Both sides got what they wanted. Wouldn't compromise, and well, here we are. A crown corp that cannot continue in it's current form because it's totally insolvent, a union thats got itself backed so far into the corner that it's pretty much hopeless and that can't now crawl out of without basically getting hung at high noon by their membership, and the Average Joe Canadian and Canadian businesses who won't ever be confident enough to seriously use their services for the foreseeable future.

Golf claps to all involved.

[–] Akuchimoya@startrek.website 6 points 1 day ago* (last edited 1 day ago) (2 children)

Why should Canada Post be "solvent"? It's mandated to serve every Canadian address. Have you considered what that means? It means it has to send mail to the furthest reaches of Grise Fiord (look for it on Google Maps). A business would never deliver there, and they don't because it's not profitable. A non-discriminatory mail service is not a profit business, it's a public service of the government. Firehalls ans library systems have budgets, but no one expects them to be solvent because they're services supported by public funds (taxes), not businesses.

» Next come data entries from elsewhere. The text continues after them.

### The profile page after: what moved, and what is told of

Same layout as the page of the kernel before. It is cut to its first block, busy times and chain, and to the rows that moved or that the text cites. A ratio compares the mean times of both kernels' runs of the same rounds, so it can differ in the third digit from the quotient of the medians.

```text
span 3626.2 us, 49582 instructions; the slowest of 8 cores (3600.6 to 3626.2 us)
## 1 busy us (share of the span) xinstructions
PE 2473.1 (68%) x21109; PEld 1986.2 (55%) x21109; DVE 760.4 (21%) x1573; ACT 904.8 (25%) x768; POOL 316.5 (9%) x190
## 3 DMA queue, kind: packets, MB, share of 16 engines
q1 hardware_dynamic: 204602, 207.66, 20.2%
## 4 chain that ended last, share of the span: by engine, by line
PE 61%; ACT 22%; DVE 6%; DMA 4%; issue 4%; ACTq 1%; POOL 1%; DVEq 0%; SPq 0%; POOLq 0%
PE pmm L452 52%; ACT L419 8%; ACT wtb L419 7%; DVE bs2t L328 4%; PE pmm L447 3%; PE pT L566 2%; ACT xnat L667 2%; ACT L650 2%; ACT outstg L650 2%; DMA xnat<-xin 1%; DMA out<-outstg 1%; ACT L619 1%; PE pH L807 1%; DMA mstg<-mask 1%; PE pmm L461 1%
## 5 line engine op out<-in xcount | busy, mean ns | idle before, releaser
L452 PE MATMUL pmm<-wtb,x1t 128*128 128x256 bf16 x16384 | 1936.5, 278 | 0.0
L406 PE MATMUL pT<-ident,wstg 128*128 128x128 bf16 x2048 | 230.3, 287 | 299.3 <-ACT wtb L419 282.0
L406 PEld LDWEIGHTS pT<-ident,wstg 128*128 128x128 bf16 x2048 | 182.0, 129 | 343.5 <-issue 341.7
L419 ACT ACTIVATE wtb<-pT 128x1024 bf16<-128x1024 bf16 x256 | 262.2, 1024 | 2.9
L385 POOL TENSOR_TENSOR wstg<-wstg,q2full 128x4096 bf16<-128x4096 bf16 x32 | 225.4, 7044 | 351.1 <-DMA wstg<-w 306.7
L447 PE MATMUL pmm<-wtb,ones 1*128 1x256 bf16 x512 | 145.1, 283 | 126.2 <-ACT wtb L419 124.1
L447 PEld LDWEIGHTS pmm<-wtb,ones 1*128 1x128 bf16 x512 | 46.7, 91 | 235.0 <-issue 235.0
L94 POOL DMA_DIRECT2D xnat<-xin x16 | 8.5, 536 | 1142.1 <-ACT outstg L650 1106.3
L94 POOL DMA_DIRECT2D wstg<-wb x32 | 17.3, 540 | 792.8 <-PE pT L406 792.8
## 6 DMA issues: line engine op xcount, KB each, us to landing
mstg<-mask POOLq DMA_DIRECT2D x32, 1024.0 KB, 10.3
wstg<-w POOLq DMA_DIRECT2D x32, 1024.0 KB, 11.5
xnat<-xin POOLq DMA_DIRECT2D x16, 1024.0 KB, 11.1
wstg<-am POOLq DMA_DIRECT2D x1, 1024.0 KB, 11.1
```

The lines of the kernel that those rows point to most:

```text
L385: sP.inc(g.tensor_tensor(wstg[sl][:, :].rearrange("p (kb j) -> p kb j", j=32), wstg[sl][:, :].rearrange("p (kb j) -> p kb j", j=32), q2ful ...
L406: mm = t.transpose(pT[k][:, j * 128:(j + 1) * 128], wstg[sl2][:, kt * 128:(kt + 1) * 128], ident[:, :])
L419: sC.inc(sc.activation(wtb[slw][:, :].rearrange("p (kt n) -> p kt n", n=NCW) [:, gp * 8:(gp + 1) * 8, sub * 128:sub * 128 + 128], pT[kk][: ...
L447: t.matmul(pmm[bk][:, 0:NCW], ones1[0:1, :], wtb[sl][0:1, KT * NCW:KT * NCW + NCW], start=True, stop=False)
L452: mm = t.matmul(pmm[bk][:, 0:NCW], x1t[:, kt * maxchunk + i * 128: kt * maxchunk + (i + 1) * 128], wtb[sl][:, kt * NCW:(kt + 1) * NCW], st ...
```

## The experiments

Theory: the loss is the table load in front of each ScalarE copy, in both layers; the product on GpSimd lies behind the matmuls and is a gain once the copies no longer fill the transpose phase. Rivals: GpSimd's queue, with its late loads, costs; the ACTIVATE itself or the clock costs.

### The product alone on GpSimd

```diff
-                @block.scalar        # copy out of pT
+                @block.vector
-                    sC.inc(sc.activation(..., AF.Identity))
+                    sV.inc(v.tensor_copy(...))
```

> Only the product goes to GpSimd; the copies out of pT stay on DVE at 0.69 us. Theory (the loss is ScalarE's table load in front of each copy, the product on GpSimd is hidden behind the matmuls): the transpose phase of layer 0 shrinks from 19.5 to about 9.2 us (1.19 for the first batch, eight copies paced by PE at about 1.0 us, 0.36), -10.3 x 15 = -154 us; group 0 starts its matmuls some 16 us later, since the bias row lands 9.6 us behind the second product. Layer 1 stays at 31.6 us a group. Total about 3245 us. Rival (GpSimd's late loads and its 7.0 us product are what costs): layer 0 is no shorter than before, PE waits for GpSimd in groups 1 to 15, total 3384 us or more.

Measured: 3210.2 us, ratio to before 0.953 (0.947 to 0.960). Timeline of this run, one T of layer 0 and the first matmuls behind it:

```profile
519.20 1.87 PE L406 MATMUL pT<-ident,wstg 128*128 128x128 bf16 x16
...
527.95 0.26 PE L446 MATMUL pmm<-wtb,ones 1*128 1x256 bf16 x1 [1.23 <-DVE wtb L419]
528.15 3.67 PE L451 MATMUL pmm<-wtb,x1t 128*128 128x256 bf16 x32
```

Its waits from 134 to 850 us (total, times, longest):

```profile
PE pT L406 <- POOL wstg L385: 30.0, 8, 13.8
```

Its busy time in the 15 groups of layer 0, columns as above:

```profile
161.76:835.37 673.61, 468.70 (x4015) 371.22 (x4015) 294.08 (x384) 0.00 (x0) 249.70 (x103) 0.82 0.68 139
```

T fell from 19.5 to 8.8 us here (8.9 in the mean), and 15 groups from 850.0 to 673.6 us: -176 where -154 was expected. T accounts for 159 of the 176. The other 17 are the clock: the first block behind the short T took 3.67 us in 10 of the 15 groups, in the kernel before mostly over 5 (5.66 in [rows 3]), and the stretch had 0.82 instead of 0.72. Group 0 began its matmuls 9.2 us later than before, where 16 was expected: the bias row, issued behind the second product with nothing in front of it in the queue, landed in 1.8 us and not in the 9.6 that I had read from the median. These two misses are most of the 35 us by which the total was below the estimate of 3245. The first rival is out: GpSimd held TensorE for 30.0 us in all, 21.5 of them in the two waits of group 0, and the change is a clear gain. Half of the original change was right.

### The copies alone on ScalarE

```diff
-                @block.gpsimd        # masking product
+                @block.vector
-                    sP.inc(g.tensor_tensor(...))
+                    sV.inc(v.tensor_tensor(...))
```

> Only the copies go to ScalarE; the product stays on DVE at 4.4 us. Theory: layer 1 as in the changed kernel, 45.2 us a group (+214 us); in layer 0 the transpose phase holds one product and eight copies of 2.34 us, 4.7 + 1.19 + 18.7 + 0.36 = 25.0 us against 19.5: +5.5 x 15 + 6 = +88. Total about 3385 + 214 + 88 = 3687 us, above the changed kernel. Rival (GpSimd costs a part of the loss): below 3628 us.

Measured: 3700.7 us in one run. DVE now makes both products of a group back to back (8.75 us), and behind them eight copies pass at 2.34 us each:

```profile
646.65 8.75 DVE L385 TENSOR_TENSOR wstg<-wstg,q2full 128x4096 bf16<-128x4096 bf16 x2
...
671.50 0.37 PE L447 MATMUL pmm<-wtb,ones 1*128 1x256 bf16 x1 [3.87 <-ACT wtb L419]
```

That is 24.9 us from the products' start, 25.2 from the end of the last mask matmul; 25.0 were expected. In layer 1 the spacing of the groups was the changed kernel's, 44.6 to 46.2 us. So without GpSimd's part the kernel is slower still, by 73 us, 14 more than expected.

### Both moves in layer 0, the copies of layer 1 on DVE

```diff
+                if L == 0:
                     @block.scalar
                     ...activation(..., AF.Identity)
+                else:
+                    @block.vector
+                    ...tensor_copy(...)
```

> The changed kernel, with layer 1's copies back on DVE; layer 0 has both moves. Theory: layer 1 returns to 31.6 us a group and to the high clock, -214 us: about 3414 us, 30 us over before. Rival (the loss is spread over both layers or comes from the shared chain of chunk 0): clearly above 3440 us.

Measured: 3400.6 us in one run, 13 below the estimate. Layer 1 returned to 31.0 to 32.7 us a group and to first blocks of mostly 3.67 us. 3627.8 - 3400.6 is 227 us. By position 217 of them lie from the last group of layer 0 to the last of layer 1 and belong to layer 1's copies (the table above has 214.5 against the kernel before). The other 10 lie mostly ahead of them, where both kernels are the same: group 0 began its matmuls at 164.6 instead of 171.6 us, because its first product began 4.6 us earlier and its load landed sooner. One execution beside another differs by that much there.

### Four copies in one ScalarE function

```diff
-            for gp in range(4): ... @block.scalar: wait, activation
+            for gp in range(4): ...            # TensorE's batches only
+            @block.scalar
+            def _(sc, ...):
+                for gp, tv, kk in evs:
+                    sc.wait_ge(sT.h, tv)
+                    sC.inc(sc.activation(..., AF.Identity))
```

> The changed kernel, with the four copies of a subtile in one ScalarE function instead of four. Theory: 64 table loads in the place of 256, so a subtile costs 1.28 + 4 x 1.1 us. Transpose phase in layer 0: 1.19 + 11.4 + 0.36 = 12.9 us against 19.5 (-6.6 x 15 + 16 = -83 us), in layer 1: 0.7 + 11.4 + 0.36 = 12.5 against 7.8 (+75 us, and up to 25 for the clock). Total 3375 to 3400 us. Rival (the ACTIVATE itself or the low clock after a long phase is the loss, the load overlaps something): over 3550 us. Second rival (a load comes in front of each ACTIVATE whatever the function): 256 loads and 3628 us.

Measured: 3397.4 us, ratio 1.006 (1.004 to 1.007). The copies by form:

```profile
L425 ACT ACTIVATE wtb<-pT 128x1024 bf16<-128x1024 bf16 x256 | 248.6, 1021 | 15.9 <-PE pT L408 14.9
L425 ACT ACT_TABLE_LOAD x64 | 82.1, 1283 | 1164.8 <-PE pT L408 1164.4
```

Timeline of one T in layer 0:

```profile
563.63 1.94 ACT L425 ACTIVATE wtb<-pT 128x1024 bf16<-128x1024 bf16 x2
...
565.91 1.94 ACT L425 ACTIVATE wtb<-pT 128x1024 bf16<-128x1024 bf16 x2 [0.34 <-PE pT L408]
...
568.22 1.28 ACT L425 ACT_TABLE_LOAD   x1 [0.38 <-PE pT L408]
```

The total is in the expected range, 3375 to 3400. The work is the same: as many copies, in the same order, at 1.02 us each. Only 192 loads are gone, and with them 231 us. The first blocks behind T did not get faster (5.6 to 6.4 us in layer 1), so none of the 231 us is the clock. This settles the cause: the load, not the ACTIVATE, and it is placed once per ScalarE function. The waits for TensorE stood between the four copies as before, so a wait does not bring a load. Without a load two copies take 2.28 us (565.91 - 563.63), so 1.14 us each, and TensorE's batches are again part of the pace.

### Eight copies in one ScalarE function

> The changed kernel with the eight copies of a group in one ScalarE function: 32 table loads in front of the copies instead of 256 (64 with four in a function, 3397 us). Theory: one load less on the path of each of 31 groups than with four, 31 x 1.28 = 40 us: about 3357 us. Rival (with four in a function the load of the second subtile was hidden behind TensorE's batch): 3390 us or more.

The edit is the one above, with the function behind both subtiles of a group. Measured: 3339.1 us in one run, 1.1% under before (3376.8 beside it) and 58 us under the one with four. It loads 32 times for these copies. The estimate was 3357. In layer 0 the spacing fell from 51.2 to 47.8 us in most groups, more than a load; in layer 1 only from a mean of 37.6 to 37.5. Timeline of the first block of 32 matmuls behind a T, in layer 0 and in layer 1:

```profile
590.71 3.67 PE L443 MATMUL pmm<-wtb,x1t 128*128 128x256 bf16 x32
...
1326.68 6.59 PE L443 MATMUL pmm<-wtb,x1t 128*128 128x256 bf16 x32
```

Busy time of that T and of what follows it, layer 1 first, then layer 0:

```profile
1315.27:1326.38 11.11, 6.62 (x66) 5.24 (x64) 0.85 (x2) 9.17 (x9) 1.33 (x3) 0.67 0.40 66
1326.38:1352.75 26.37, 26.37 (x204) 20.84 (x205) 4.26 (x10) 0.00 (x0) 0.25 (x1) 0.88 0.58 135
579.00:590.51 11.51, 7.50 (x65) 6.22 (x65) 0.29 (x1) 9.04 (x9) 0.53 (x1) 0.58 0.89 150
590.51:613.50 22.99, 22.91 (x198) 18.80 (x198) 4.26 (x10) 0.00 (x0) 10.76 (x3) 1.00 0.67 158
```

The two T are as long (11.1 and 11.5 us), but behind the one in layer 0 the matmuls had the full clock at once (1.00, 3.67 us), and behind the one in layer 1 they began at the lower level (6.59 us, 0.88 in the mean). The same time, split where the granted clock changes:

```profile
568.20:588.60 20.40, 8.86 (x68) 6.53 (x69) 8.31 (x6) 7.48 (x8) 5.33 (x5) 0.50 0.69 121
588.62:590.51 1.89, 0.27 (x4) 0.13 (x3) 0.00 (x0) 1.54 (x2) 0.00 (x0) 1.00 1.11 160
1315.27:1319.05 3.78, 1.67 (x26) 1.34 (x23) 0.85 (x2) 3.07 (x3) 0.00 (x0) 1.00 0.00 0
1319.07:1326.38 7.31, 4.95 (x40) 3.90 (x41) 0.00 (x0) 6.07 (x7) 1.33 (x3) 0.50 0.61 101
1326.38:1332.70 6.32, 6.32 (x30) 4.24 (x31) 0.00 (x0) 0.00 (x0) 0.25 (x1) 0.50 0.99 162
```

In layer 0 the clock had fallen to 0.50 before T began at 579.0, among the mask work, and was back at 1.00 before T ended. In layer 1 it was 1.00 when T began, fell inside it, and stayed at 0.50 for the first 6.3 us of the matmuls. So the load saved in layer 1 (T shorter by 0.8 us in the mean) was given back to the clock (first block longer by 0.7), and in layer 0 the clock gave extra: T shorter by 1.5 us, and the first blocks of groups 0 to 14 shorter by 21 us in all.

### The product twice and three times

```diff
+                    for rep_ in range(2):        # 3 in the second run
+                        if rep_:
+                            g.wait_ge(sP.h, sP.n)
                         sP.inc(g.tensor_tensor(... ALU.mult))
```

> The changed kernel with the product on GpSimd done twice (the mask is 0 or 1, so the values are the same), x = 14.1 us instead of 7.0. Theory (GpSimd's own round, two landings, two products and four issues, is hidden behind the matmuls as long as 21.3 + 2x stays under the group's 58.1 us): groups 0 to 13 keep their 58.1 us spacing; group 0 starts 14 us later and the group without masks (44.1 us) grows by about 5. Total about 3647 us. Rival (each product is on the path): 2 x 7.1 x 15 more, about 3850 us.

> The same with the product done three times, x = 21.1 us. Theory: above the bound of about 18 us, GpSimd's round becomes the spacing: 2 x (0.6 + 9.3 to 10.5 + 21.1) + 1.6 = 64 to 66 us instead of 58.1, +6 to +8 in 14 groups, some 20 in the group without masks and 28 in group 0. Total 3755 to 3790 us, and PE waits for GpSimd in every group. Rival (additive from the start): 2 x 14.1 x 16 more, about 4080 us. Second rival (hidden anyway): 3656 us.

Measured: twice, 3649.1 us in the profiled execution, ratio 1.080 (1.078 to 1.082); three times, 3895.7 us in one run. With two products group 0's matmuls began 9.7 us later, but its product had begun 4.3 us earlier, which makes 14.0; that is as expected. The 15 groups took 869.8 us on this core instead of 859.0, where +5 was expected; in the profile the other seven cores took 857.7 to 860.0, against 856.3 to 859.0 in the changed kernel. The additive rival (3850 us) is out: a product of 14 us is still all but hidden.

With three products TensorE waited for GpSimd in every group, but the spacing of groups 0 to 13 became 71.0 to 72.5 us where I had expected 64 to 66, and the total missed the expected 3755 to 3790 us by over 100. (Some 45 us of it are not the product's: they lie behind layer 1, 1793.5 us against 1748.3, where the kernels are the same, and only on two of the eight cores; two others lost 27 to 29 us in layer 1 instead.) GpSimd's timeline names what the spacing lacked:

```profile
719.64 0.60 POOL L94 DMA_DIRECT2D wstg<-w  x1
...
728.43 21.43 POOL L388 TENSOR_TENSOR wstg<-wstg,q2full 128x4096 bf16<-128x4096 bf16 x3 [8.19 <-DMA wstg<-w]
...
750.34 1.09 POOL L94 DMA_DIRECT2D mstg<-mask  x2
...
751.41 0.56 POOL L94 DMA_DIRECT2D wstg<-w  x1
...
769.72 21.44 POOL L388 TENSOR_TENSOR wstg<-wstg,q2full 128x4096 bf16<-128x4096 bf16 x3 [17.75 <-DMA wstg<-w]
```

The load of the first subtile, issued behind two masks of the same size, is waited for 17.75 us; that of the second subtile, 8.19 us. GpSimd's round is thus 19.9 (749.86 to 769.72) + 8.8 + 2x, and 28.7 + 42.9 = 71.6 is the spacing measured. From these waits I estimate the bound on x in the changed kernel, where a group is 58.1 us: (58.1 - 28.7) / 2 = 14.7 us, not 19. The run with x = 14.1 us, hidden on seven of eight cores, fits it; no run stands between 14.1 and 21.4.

[–] GrindingGears@lemmy.ca 1 points 1 day ago (2 children)

What is getting so lost in all this social media outrage, is no one is proposing the total ending of mail delivery here. It's still going to occur, just with some adjustments coming to make the service less of a capital burner, and maybe more of a service that's matched to the reality of a modern age. It doesn't make much sense to me that everyone is so opposed to this. Ol' Grise Fiord is going to still receive their mail under this new proposed system. Well I mean they were until the postal union led their employees off the job once again for the umpteenth time.

[–] CileTheSane@lemmy.ca 1 points 1 day ago

Well I mean they were until the postal union led their employees off the job once again for the umpteenth time.

Canada Post continuously refuses to negotiate with the union and relies on the Government forcing them back to work instead of coming to an agreement, and you're surprised that they go on strike again?

I'm surprised that it took this long and that the service I was receiving was decent.

[–] Akuchimoya@startrek.website 1 points 23 hours ago

I'm by no means against reduction or modification of service to match the reality of less mail being sent and delivered. Reduction of service and tax funding are not mutually exclusive.

But a legal mandate to serve all Canadians and a mandate for "solvency" based solely on postage are mutually exclusive in a country as geographically large as Canada with all our small, rural and remote (i.e. Unprofitable) communities.